Faced with high premiums and low competition, the Obama administration on Monday announced a series of moves to shore up Obamacare's marketplaces.

The federal government issued a proposed rule that aims to improve Obamacare's risk adjustment program, which helps insurers cover claims from their sickest customers.

Risk adjustment redistributes funds from Obamacare plans with healthy enrollees to plans with enrollees that are sicker and have higher health risks. The goal is to help insurers mitigate any major losses, but it hasn't been working out as intended.

Major insurers such as Aetna, Humana and UnitedHealth are leaving some exchanges next year due to hundreds of millions of dollars in losses stemming from high medical claims for Obamacare enrollees.

Insurers have pleaded for changes to the risk adjustment program, specifically complaining that smaller insurers have to pay out to larger and more established insurers. Other insurers have criticized how the administration defines risk.

The proposed rule introduces changes that the Centers for Medicare and Medicaid Services said would make risk adjustment more effective.
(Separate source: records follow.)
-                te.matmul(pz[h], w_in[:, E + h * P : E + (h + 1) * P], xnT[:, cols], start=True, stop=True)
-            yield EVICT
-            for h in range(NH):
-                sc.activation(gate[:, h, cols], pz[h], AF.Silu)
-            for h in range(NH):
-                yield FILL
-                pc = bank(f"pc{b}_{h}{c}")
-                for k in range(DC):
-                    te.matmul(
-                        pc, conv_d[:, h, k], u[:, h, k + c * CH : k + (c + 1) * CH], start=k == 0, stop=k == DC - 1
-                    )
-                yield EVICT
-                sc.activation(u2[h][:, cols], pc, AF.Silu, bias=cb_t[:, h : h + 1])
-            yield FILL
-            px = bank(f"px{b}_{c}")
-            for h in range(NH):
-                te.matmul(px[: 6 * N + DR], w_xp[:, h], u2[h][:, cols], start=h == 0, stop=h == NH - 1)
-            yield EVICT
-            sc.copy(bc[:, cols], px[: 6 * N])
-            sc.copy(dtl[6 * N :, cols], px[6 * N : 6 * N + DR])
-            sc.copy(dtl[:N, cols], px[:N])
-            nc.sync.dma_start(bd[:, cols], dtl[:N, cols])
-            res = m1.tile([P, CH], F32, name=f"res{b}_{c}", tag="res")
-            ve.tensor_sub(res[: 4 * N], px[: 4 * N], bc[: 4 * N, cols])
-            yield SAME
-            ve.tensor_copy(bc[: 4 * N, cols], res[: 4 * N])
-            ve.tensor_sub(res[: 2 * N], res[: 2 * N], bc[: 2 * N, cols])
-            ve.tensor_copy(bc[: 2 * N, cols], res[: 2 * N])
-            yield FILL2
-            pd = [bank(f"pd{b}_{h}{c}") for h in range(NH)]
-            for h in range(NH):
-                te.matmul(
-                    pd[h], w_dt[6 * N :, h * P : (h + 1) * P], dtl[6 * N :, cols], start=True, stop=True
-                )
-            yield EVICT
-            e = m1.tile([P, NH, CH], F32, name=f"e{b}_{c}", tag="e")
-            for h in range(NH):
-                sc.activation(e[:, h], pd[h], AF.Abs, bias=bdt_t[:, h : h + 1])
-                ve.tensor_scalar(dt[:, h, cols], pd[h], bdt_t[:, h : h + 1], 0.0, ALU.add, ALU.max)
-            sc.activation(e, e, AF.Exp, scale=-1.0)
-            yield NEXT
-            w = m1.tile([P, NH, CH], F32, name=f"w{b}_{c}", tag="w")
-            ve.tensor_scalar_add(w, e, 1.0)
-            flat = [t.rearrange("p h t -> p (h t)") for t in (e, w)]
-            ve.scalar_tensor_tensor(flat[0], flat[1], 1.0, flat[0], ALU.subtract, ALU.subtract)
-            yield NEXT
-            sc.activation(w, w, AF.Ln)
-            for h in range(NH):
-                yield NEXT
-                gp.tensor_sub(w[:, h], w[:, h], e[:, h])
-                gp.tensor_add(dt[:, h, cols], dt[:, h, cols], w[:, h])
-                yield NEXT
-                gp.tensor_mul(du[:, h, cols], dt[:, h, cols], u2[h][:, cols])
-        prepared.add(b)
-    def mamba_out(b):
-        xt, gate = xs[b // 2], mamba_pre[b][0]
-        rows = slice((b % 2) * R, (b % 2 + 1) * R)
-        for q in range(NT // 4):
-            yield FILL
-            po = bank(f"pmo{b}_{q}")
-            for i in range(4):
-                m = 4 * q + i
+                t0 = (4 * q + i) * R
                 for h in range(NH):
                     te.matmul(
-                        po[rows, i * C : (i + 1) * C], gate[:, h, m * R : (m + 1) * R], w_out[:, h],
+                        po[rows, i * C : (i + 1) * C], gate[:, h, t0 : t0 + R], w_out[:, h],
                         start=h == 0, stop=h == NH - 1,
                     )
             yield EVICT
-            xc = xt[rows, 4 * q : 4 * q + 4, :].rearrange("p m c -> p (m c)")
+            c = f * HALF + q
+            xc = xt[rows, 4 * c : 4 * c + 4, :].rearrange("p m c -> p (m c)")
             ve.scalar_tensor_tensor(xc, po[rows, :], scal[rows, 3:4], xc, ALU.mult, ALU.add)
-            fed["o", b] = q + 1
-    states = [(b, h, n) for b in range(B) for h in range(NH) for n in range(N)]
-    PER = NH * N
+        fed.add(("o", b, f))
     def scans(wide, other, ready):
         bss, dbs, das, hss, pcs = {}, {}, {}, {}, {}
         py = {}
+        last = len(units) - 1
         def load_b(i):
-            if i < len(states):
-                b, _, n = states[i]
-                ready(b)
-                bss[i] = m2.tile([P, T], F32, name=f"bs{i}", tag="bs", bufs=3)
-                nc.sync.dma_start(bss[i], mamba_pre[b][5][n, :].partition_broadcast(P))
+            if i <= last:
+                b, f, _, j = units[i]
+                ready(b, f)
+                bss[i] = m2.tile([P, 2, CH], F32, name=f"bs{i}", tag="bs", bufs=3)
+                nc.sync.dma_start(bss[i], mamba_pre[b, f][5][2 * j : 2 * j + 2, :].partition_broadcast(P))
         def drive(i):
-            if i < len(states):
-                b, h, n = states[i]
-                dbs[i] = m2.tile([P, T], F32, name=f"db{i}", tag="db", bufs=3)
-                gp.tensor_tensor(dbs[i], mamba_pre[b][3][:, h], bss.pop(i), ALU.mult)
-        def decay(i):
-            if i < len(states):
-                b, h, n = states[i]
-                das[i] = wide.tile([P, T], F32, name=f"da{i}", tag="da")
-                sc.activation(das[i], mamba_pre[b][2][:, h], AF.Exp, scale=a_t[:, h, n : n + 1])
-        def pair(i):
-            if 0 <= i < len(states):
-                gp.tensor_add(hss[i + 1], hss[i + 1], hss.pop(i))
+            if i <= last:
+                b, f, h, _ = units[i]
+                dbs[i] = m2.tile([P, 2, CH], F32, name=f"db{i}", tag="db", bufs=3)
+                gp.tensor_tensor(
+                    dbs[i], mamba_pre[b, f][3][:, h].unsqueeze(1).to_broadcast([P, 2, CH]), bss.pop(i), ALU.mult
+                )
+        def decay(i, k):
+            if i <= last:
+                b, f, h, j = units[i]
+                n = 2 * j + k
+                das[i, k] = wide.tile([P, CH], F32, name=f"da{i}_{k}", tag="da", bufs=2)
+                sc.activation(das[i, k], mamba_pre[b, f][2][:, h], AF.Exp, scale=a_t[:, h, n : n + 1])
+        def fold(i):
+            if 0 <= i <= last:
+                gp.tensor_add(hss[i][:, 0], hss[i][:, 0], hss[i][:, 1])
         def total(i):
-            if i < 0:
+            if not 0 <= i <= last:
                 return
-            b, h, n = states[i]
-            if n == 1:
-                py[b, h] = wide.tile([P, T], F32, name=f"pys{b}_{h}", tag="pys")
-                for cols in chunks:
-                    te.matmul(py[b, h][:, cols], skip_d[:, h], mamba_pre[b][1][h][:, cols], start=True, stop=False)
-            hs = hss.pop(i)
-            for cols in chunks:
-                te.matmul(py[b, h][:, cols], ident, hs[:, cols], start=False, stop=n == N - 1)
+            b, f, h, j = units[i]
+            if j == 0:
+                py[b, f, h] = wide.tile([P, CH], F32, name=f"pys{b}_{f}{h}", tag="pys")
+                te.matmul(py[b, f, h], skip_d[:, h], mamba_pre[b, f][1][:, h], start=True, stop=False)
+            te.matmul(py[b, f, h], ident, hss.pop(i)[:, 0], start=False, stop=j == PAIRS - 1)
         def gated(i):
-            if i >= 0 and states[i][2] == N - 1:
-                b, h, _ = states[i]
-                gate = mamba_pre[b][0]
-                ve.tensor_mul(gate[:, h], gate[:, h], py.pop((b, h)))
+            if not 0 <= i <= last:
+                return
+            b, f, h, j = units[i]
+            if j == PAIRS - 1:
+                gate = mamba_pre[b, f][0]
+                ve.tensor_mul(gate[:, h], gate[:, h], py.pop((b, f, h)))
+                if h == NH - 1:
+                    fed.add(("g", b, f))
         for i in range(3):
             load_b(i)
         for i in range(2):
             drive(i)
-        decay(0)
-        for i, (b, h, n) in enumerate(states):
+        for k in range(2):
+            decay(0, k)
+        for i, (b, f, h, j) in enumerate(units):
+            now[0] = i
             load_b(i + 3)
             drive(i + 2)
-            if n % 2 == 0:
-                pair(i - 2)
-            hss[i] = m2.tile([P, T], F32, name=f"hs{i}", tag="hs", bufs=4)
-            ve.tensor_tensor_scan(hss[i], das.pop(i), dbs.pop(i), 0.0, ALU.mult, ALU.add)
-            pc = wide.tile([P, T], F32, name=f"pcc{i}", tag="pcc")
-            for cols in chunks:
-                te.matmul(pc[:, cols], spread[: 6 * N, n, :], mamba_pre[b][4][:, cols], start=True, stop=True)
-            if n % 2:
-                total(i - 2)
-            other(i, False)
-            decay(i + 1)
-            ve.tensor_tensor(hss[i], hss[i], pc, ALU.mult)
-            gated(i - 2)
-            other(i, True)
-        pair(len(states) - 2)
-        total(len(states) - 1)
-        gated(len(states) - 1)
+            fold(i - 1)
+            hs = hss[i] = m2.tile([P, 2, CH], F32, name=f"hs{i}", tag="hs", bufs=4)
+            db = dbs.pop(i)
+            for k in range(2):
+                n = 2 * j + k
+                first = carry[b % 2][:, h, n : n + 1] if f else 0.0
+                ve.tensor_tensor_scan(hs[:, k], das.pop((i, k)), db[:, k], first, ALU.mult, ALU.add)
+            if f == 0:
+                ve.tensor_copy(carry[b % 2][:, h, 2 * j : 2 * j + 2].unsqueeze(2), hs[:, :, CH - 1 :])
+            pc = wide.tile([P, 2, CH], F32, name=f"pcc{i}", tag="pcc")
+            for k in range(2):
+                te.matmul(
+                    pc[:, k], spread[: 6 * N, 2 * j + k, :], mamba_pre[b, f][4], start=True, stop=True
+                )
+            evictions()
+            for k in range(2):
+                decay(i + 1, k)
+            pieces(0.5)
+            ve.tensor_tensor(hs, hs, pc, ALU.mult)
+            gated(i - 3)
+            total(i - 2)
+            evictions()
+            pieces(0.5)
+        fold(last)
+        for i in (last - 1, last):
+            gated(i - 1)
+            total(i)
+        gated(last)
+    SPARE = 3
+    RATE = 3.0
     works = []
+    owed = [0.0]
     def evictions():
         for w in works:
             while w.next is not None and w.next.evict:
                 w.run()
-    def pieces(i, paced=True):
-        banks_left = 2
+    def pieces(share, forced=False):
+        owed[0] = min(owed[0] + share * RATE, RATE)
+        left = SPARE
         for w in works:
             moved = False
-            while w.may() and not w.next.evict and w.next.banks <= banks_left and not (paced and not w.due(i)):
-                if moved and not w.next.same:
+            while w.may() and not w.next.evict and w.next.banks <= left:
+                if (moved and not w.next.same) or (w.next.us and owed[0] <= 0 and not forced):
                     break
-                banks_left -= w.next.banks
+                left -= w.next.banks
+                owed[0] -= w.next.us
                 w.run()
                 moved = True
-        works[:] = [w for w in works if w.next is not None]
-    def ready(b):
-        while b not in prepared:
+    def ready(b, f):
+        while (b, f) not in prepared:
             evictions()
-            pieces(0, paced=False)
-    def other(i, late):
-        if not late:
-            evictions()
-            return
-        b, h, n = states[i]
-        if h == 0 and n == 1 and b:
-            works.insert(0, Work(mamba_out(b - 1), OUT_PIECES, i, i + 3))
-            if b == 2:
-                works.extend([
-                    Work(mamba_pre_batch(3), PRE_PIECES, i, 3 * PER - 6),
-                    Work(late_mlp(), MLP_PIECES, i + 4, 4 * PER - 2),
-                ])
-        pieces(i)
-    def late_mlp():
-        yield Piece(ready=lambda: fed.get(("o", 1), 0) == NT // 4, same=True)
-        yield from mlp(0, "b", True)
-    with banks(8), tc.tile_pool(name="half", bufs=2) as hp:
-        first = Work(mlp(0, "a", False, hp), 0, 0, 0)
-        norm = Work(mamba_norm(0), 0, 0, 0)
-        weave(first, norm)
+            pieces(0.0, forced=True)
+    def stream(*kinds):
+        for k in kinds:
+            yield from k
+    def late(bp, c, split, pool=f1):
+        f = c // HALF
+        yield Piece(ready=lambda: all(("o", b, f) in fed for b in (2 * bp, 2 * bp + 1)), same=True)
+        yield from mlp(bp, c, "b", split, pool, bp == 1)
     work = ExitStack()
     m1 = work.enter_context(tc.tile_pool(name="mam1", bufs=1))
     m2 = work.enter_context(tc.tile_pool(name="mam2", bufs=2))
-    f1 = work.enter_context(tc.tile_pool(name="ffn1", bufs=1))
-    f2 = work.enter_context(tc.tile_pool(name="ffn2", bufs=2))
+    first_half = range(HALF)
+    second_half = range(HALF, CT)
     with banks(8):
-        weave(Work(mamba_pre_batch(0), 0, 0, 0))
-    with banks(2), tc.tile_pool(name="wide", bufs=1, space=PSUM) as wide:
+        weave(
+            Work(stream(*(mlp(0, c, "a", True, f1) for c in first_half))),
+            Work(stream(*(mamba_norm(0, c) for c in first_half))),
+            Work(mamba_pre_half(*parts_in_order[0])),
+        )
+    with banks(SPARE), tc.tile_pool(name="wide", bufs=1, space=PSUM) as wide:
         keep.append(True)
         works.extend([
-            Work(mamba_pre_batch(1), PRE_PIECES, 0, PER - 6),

For instance, in 2017 the program would better "reflect the risk associated with enrollees who are not enrolled for a full 12 months." In 2018, the program would start to use prescription drug use data to better predict the health risk of enrollees, CMS added.

It also proposed transfers that will better spread the money from risk adjustment, according to CMS.

The change to the proposed rule comes as other programs to help mitigate financial losses expire after this year.

The moves were included in a federal rule that lays out the standards for the risk adjustment program and cost-sharing parts under the marketplace for the 2018 coverage year. CMS said it issued the rule "earlier in the calendar year in order to provide more certainty to the marketplace."

Obamacare has been beset by headlines in recent weeks focusing on major premium increases higher than 50 percent in some states.

In addition, analysts predict there will be less competition on the exchanges in 2017 due to insurer defections. An analysis from the nonpartisan Kaiser Family Foundation show a cluster of Midwestern and Southern states are losing a large number of insurers.

Overall, 62 percent of enrollees will be able to choose from three insurers in the marketplace during the upcoming enrollment season, down from 85 percent in 2016.

Other reforms in the proposed rule, which is open for comment for 30 days, help appease insurers by clarifying who can enroll in special enrollment periods to tamp down abuse. Such periods let someone enroll in Obamacare year-round, but they can enable patients to sign up when they are sick and then leave once they get care.

Insurers complained about the large number of special enrollment periods in Obamacare as that abuse can wreak havoc on their finances.

CMS also hopes to make some changes to how consumers shop for Obamacare plans, hoping to shore up the offerings insurers are required to provide. CMS proposes requiring insurers to provide at least one silver plan and one gold plan throughout each service area that an insurer offers coverage on.

To help consumers shop for a plan, the proposed rule calls for creating standardized options for plans.

For instance, a standardized option for a bronze plan would be a high-deductible plan that is eligible to get a health savings account, which allows enrollees to set aside money for healthcare expenses tax-free.

One expert said the proposed rule deals with some of the concerns from insurers but some will continue to be worried.

"There may be additional concerns, not just with accuracy [of risk adjustment payments] but also predictability of the actual transfer formula and ability of plans to predict their payments year over year," said Elizabeth Carpenter, vice president with consulting firm Avalere Health.

Of course, another important element to boost Obamacare is partly out of the administration's control: enrollment.

"Enrollment has not met expectations and in order to achieve greater confidence, then enrollment is going to have to grow," Carpenter said. However, the policies could help as creating robust insurer competition is necessary to enticing enrollees, she added.

White House press secretary Josh Earnest said that the reason enrollment hasn't met projections is because businesses didn't shed employer-sponsored plans at the expected rate. He added that there aren't any problems with Obamacare.